To assist in following the World Cup Finals, now consuming South Africa:
- World Cup finals will debut a new and controversial ball.
- Each finals game is to be accompanied by swarms of tuneless plastic trumpets.
- Commentators, if English-speaking, must mention Maradona’s ‘hand of God’ goal from last century.
- The hosts of World Cup finals will play better than their world ranking will suggest.
- The favourite team of the finals will have an attacking focus, the winning team will have a defensive formation. (This law enacted in the mid-1970s.)
- Football being a professional sport, a number of experts will tally the worth (so-called) of teams such as Argentina, Spain and Italy. No one will bother to do this for Australia.

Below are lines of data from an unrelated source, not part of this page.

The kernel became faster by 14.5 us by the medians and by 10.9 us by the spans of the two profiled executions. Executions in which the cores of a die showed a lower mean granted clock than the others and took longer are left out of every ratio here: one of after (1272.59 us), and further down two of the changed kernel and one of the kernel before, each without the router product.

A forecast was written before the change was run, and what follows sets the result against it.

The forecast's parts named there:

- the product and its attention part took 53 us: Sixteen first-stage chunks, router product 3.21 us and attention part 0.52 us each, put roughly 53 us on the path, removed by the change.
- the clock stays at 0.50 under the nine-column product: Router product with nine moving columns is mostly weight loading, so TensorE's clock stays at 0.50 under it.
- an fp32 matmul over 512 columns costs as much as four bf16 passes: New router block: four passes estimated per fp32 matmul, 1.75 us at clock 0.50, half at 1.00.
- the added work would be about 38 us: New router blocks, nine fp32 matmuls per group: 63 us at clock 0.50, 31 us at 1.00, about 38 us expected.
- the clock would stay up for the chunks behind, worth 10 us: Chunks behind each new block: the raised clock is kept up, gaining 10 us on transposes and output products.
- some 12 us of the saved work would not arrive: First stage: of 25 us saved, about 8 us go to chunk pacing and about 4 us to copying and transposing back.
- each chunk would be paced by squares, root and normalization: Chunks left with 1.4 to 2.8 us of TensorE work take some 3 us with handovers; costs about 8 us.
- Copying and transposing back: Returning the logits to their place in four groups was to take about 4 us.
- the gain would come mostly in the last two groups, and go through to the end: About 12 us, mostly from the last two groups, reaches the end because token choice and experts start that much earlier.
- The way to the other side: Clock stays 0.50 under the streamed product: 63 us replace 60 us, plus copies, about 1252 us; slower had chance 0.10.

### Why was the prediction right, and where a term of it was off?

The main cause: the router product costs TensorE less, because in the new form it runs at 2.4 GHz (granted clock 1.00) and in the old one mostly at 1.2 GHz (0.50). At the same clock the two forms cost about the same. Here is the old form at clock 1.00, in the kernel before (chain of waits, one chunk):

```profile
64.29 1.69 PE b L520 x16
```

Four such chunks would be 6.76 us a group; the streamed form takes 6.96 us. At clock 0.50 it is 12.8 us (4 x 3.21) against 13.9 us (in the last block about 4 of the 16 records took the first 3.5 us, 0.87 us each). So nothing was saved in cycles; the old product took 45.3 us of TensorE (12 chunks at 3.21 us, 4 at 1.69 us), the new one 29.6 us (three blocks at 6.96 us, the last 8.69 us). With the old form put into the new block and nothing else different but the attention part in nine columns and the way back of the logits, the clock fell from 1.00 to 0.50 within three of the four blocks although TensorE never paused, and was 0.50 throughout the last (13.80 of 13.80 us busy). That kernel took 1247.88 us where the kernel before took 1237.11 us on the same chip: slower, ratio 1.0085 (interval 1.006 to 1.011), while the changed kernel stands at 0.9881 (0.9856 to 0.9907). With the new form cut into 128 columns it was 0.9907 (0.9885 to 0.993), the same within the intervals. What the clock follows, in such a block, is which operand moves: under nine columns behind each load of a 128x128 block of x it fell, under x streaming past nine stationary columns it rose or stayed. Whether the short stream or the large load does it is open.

- There will be at least one tear-filled red-card/yellow-card tragedy: a player booked will recognise that he is thereby ineligible for the next match.

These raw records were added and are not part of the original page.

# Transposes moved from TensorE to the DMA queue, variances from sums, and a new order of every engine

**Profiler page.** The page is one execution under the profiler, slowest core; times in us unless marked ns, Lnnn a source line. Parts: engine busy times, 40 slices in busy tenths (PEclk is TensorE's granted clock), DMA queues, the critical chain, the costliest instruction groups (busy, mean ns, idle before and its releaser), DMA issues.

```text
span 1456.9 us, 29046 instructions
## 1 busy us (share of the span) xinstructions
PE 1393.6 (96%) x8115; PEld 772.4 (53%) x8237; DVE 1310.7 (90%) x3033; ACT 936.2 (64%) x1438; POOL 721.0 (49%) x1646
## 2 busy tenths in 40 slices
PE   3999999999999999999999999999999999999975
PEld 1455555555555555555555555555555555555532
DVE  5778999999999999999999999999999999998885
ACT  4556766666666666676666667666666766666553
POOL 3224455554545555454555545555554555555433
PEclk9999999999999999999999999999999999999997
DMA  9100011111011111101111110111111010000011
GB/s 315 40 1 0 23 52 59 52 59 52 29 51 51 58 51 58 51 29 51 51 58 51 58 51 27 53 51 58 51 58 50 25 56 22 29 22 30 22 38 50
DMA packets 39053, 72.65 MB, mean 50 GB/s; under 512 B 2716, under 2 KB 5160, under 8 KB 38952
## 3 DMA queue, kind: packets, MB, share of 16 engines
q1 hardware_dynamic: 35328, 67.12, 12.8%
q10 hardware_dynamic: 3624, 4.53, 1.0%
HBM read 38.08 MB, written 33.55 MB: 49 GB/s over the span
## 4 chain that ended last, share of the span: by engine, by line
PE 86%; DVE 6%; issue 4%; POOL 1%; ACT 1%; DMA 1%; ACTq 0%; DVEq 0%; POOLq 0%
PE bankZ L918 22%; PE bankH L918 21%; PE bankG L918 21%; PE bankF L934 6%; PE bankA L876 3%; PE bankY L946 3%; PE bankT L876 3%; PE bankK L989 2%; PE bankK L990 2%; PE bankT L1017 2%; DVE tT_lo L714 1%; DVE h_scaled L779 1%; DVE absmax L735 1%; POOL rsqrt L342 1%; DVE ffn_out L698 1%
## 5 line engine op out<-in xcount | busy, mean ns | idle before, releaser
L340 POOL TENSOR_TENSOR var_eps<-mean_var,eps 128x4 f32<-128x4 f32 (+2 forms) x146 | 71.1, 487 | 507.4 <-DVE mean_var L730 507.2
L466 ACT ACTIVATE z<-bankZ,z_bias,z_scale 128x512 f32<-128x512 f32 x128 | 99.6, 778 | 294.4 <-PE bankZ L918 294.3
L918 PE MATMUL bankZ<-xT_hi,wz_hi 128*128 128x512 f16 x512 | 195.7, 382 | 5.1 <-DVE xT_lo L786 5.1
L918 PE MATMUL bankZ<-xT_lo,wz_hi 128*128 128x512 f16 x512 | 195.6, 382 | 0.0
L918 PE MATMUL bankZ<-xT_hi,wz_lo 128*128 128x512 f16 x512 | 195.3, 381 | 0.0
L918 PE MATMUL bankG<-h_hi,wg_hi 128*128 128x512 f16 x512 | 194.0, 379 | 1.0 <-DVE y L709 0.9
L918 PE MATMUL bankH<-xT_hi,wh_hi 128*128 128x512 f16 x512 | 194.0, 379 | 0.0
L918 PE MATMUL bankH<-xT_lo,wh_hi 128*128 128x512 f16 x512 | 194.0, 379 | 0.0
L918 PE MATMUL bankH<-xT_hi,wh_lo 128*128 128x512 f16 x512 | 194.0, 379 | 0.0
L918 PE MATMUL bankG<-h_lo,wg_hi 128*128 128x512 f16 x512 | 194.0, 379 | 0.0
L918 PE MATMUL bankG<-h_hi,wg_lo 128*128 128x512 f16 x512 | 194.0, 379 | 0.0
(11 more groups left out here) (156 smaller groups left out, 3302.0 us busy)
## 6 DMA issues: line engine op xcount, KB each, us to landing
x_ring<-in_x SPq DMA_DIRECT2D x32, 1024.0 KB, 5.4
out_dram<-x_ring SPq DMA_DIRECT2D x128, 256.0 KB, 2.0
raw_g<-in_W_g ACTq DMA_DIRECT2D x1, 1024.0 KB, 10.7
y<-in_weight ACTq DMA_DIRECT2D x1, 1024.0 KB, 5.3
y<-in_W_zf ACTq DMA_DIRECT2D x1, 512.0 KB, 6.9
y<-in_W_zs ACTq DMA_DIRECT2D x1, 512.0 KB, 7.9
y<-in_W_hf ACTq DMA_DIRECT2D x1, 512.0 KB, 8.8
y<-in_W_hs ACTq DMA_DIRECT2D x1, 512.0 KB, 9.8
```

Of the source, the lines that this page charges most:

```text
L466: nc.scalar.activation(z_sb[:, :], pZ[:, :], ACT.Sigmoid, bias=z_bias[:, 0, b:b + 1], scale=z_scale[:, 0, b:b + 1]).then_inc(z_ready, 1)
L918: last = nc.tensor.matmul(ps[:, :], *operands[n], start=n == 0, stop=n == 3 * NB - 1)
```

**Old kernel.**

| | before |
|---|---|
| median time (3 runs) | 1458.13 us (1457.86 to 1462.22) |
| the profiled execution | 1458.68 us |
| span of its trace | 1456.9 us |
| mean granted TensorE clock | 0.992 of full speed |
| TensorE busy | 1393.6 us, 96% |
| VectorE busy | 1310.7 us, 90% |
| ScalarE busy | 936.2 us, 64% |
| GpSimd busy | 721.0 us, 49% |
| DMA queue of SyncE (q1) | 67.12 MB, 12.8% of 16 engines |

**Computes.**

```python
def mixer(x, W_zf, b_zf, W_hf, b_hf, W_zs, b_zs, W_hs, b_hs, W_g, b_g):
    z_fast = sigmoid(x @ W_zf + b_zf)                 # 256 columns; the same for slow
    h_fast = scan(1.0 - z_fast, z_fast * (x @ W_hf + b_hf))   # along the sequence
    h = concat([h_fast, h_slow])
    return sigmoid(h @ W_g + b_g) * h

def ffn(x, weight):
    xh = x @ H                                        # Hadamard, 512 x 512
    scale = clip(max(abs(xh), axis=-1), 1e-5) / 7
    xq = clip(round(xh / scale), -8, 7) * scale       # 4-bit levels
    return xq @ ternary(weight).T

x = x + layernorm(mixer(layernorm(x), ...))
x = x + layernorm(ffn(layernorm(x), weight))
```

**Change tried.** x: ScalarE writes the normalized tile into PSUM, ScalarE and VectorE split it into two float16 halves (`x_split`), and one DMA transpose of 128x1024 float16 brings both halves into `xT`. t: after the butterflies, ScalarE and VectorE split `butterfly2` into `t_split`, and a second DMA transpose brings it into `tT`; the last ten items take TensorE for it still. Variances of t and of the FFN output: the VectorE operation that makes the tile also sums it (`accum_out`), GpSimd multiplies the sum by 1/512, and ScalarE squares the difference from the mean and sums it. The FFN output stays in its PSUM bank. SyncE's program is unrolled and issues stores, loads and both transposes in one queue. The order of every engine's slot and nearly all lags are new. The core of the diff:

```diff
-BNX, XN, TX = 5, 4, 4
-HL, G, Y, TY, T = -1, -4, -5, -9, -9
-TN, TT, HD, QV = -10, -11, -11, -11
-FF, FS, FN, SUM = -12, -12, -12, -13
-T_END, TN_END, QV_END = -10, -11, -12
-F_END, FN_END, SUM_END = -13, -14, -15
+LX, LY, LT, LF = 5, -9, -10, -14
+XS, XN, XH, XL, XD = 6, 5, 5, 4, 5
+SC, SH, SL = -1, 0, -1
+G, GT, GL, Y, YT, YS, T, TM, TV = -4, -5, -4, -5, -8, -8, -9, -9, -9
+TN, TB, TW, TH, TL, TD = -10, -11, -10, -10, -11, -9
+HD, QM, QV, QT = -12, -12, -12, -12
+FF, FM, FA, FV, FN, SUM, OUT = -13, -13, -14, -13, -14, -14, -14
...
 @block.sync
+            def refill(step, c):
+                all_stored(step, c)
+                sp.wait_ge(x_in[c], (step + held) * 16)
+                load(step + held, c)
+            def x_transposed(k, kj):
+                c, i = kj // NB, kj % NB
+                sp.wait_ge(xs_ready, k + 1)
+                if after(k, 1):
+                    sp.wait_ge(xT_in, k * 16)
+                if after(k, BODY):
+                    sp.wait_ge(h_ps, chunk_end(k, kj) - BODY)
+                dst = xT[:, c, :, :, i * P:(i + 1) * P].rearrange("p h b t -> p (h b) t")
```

- England will dream of 1966, but experience the same tabloid headlines as usual (‘Shame’, ‘Cup empty again’, ‘England expects … heads to roll’, etc).
- Semi-finals will produce better football than the final.
- Though players will constantly claim a throw-in or corner kick when not warranted, they will still fume in outrage when an important decision goes against them. It’s not hypocrisy, it’s a failure of refereeing.
- Lasting images will be of exquisite skill and of the beautiful game showing off its best moments.